Some of New York's Federal courts have articulated this rule as follows:
"[U]nless it can be demonstrated that a corporate official has 'some unique knowledge' of the issues in the case, 'it may be appropriate to preclude a deposition of a highly-placed executive' while allowing other witnesses with the same knowledge to be questioned." Retail Brand Alliance, Inc. v. Factory Mut. Ins. Co., No. 05 Civ. 1031, 2008 WL 622810, at *5 (S.D.N.Y. Mar. 7, 2008) (quoting Consol. Rail Corp., 1993 WL 364471, at *1); see also Harris v. Computer Assocs. Int'l, Inc., 204 F.R.D. 44, 46 (E.D.N.Y. 2001) ("Depositions of high level corporate executives may be duplicative, cumulative and burdensome where the person sought to be deposed has no personal knowledge of the events in dispute.)"
The rationale for this rule is relatively straightforward:
"[P]ermitting unfettered discovery of corporate executives would threaten disruption of their business and could serve as a potent tool for harassment in litigation."

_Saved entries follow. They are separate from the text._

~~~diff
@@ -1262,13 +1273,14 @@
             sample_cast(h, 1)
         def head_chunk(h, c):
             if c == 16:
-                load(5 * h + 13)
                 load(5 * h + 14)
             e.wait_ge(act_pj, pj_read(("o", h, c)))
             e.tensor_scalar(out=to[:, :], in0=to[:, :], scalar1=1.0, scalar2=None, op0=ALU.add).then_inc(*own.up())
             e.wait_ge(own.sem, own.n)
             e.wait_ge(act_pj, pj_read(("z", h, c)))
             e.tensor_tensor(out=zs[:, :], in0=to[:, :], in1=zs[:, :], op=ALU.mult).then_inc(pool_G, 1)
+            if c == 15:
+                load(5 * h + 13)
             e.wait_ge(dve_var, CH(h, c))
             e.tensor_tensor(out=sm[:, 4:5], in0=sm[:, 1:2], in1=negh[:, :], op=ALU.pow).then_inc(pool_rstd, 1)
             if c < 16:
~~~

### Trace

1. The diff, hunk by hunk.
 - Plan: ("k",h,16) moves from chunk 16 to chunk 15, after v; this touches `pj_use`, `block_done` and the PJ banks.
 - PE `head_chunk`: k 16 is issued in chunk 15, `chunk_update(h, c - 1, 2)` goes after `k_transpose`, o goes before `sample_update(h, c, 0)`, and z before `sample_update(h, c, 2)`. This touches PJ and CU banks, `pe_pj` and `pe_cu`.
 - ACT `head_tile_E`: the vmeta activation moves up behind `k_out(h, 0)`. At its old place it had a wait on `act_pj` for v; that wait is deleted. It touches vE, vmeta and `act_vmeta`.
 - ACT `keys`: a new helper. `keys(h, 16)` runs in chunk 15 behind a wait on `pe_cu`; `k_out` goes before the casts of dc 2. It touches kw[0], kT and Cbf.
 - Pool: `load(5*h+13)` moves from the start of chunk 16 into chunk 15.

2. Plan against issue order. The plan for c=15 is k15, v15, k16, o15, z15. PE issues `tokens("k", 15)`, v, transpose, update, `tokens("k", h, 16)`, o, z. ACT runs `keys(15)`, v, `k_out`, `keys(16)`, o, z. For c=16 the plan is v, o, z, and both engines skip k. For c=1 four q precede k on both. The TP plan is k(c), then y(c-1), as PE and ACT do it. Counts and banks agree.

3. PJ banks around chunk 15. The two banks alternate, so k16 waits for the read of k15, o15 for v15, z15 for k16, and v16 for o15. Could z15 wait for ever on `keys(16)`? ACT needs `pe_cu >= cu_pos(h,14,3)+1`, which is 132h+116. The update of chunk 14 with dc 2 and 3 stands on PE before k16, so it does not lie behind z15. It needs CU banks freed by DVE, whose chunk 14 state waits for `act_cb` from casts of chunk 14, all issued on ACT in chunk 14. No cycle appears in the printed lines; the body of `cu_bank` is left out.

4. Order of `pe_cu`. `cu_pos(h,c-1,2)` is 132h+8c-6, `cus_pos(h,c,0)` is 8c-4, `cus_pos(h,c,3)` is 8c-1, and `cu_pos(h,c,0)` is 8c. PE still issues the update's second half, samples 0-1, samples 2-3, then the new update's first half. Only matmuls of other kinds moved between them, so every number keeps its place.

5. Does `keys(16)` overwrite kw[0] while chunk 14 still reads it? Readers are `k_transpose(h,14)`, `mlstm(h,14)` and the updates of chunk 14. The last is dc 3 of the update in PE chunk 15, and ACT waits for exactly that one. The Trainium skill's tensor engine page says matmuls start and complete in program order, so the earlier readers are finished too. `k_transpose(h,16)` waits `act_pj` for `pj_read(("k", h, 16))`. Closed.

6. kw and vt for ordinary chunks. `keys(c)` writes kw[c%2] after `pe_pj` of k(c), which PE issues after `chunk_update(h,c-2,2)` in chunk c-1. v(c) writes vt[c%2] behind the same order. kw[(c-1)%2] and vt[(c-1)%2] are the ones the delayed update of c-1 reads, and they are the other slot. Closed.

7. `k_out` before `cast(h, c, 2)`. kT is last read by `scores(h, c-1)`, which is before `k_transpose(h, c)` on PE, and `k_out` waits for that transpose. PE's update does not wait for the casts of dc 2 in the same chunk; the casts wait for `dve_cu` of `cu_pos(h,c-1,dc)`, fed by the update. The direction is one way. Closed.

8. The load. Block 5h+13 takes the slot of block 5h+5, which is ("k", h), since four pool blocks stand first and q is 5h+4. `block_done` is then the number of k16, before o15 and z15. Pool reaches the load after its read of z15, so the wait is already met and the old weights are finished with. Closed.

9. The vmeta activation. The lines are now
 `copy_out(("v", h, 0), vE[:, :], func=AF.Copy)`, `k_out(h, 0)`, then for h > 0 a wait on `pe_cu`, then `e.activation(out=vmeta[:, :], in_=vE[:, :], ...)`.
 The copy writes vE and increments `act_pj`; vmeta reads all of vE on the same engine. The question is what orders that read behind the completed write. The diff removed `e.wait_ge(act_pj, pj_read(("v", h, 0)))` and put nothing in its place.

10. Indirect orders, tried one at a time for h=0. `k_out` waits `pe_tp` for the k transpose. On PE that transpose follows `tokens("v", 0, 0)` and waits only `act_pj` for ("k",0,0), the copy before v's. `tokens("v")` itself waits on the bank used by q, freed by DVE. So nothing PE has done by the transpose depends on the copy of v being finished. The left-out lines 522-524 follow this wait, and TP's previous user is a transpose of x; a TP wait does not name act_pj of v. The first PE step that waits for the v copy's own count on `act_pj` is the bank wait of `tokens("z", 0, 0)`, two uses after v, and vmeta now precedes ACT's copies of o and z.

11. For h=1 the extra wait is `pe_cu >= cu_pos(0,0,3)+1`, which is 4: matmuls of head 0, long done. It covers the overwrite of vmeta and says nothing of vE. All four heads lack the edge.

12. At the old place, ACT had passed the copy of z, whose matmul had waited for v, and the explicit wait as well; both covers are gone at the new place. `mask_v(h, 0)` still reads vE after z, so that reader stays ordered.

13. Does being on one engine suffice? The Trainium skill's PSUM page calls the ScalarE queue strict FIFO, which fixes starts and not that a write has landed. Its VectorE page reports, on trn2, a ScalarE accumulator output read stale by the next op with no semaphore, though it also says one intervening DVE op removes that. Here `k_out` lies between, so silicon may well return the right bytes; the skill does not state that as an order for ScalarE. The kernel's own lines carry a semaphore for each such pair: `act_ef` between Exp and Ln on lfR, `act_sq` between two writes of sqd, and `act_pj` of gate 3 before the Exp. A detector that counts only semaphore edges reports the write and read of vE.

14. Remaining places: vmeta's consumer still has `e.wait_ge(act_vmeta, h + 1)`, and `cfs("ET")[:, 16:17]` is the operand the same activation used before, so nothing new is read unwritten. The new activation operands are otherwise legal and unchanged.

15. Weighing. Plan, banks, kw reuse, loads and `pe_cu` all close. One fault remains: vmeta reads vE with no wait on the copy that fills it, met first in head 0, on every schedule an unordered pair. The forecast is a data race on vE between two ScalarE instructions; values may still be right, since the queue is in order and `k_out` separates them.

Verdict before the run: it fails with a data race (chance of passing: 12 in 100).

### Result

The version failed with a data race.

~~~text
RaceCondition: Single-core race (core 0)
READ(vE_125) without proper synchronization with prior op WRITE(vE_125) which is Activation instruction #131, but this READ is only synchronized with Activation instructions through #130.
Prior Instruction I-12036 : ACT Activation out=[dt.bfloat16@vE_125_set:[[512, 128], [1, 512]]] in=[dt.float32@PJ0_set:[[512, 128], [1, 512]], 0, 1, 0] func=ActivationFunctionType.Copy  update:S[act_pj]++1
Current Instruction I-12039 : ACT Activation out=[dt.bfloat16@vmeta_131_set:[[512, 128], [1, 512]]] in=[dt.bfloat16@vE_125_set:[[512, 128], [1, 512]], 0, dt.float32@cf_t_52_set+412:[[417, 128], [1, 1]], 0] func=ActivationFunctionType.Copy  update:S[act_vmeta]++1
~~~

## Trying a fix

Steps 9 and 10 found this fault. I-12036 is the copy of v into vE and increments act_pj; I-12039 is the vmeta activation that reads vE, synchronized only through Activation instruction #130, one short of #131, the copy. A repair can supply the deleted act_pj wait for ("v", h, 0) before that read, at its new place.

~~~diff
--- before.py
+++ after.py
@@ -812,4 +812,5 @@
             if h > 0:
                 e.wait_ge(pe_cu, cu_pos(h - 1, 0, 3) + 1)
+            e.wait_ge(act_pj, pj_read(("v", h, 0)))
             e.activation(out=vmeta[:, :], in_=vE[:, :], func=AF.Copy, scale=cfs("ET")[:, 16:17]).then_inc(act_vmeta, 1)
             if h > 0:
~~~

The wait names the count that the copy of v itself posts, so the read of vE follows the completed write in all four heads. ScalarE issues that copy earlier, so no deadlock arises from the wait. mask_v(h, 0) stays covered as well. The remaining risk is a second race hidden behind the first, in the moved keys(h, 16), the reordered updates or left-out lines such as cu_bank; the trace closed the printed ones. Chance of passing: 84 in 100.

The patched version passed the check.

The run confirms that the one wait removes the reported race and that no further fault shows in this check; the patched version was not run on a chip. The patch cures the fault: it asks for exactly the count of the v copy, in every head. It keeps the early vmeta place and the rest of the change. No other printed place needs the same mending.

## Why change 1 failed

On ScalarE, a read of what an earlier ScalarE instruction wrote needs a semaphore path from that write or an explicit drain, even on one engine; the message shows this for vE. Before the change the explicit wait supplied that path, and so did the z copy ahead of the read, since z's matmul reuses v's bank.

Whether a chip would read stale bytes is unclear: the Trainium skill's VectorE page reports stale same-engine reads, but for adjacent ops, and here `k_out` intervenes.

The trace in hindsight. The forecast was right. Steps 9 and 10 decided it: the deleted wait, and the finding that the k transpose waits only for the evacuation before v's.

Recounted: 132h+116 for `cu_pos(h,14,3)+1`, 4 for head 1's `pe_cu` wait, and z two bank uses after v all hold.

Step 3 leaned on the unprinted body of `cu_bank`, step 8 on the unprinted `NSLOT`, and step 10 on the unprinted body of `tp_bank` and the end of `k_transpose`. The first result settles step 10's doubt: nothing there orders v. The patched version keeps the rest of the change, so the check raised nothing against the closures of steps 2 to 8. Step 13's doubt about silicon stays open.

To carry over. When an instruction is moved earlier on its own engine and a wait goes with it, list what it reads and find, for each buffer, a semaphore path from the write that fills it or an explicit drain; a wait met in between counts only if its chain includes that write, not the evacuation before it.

That said, this rule is not without exception, such as where the high-level executive has independent knowledge of the issues involved in the litigation. Under those circumstances, the courts have followed the broader doctrine favoring wide latitude in the discovery phase of litigation.
A Word of Caution
There is one other thing to bear in mind here, particularly if you are involved in a commercial litigation before New York's courts. As of April 1, 2015, New York's Commercial Division adopted Rule 11-d, which is modeled after the rules governing Federal court actions, and limits the number of depositions afforded to each side of the litigation, and also limits the amount of time allowed for each deposition.
More specifically, the general rule is if you seek the deposition of a corporate entity, you will be limited to 7 hours' worth of total testimony from that entity, regardless of how many witnesses you depose during that time. Absent special permission from the Court (or the other side's agreement), the only other way to secure more than 7 hours' testimony from a corporation would be if the witness you seek to depose has independent, personal knowledge of the facts in your case.
At the risk of stating the obvious, the takeaway for litigants is this: choose your witnesses, and the amount of time you spend on each witness, wisely.